- Panchapuri Location in Nepal
- Coordinates: 28°47′31″N 81°23′13″E﻿ / ﻿28.792°N 81.387°E
- Country: Nepal
- Province: Karnali
- District: Surkhet
- No. of wards: 11
- Established: 10 March 2017

Government
- • Type: Mayor-council
- • Former mayor =Upendra Bahadur Thapa[NC Mayor: Mr. Lalbir bhandari (NC)
- • Deputy mayor: Mrs. Muktidevi Regmi (Puri) (NC)

Area
- • Total: 329.9 km^{2} (127.4 sq mi)

Population (2011)
- • Total: 32,231
- • Density: 98/km^{2} (250/sq mi)
- Time zone: UTC+5:45 (NST)
- Website: official website

= Panchapuri =

Panchapuri (पञ्चपुरी) is an urban municipality located in Surkhet District of Karnali Province of Nepal.

The total area of the municipality is 329.9 sqkm and the total population of the municipality as of 2011 Nepal census is 32,231 individuals. The municipality is divided into total 11 wards.

The municipality was established on 10 March 2017, when Government of Nepal restricted old administrative structure and announced 744 local level units as per the new constitution of Nepal 2015.

Salkot, Babiyachaue, Chapre, Bidyapur and Tatopani Village development committee were Incorporated to form this new municipality.
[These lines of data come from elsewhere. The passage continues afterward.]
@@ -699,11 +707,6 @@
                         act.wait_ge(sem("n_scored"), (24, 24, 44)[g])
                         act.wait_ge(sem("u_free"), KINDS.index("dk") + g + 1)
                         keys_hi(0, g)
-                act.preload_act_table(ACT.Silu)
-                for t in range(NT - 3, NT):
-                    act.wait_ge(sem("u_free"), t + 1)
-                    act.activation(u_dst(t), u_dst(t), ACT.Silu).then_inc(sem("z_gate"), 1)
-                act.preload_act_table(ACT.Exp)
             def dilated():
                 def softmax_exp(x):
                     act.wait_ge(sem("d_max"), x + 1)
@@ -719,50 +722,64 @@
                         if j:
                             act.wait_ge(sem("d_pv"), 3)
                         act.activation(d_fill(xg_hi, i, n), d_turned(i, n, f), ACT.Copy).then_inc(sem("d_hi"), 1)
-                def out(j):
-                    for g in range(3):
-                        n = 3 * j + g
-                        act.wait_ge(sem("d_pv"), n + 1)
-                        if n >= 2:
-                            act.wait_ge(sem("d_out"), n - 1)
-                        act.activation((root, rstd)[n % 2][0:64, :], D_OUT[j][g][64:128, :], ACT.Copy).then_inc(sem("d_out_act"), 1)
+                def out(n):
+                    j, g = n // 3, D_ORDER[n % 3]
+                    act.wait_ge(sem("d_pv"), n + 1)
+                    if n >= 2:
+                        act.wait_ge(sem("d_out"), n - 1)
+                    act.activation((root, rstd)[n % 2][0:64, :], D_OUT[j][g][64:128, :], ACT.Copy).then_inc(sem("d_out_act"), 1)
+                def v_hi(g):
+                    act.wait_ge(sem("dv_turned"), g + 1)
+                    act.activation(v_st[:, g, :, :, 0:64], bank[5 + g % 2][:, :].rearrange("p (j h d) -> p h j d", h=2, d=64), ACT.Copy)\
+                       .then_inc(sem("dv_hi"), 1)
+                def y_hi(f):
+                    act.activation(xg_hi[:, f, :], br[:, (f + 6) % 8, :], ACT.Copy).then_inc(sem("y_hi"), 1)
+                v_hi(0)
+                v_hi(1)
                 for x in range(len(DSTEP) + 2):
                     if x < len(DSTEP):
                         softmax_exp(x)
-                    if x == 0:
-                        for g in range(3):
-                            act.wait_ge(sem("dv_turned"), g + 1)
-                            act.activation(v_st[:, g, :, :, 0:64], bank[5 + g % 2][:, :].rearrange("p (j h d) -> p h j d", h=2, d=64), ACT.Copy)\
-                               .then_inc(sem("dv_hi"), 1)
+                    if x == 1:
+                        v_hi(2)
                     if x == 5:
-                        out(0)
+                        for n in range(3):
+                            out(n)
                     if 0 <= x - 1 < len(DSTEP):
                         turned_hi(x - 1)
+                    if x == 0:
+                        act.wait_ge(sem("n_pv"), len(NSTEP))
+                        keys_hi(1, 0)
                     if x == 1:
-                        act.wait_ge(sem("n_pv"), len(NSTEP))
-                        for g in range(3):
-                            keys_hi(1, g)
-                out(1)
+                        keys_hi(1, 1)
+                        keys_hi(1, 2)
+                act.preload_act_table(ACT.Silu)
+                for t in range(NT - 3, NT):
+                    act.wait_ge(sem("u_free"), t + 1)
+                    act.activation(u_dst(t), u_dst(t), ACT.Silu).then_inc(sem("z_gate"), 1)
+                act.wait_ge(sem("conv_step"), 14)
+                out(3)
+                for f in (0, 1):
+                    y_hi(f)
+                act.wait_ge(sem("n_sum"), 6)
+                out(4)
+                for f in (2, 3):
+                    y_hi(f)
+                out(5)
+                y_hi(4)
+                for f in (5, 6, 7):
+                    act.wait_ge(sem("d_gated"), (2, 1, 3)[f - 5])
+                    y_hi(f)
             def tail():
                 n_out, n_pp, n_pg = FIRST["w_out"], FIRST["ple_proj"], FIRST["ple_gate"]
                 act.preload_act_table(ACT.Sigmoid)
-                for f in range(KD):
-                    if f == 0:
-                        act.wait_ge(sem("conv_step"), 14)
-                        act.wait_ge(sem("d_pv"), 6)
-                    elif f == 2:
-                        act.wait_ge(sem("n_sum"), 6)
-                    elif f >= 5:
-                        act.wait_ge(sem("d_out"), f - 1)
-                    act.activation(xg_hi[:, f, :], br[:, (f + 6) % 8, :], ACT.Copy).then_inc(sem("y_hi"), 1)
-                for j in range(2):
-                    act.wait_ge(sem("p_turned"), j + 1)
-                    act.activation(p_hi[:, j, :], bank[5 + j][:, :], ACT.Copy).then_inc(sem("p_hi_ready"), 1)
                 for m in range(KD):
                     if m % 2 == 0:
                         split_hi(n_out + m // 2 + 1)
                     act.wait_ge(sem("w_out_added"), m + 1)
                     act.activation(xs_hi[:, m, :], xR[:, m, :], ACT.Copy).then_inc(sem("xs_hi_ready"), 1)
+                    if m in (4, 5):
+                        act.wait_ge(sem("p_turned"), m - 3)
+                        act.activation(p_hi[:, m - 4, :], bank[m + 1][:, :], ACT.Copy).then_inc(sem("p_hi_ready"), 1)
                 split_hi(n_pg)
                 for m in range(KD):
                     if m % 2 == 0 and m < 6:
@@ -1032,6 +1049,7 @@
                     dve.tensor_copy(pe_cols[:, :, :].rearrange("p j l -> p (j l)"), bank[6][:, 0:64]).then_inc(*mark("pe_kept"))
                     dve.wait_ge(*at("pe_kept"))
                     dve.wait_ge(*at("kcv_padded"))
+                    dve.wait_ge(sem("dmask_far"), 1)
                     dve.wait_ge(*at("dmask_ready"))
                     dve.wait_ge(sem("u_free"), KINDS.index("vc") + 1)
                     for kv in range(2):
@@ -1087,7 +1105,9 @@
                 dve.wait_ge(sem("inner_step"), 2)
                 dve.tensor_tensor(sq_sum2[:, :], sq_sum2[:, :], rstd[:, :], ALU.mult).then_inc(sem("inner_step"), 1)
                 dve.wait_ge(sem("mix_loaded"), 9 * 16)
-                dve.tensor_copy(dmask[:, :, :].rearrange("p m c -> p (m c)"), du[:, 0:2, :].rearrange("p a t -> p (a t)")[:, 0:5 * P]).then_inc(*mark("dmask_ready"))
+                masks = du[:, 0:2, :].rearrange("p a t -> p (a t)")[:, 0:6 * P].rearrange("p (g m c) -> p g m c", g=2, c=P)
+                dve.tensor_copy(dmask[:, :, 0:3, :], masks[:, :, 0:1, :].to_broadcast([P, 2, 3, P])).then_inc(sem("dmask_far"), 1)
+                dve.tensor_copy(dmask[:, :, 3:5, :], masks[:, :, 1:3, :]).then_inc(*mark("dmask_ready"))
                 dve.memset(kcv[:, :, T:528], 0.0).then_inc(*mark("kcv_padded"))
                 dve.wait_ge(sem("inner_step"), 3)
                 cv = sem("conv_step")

The municipality is divided into 11 wards and the headquarters of municipality situated at Babiyachaur

==Demographics==
At the time of the 2011 Nepal census, Panchapuri Municipality had a population of 32,236. Of these, 92.2% spoke Nepali, 6.2% Magar, 1.0% Raji, 0.3% Newar, 0.1% Maithili and 0.1% other languages as their first language.

In terms of ethnicity/caste, 29.2% were Chhetri, 20.0% Kami, 18.6% Hill Brahmin, 15.6% Magar, 6.6% Damai/Dholi, 2.7% Sanyasi/Dasnami, 2.3% Thakuri, 2.0% Sarki, 1.0% Raji, 0.7% Newar, 0.7% other Terai, 0.3% Gurung, 0.2% Badi, 0.1% Kumal, 0.1% Majhi and 0.2% others.

In terms of religion, 91.7% were Hindu, 7.3% Buddhist, 0.9% Christian and 0.1% others.

In terms of literacy, 70.5% could read and write, 2.4% could only read and 27.0% could neither read nor write.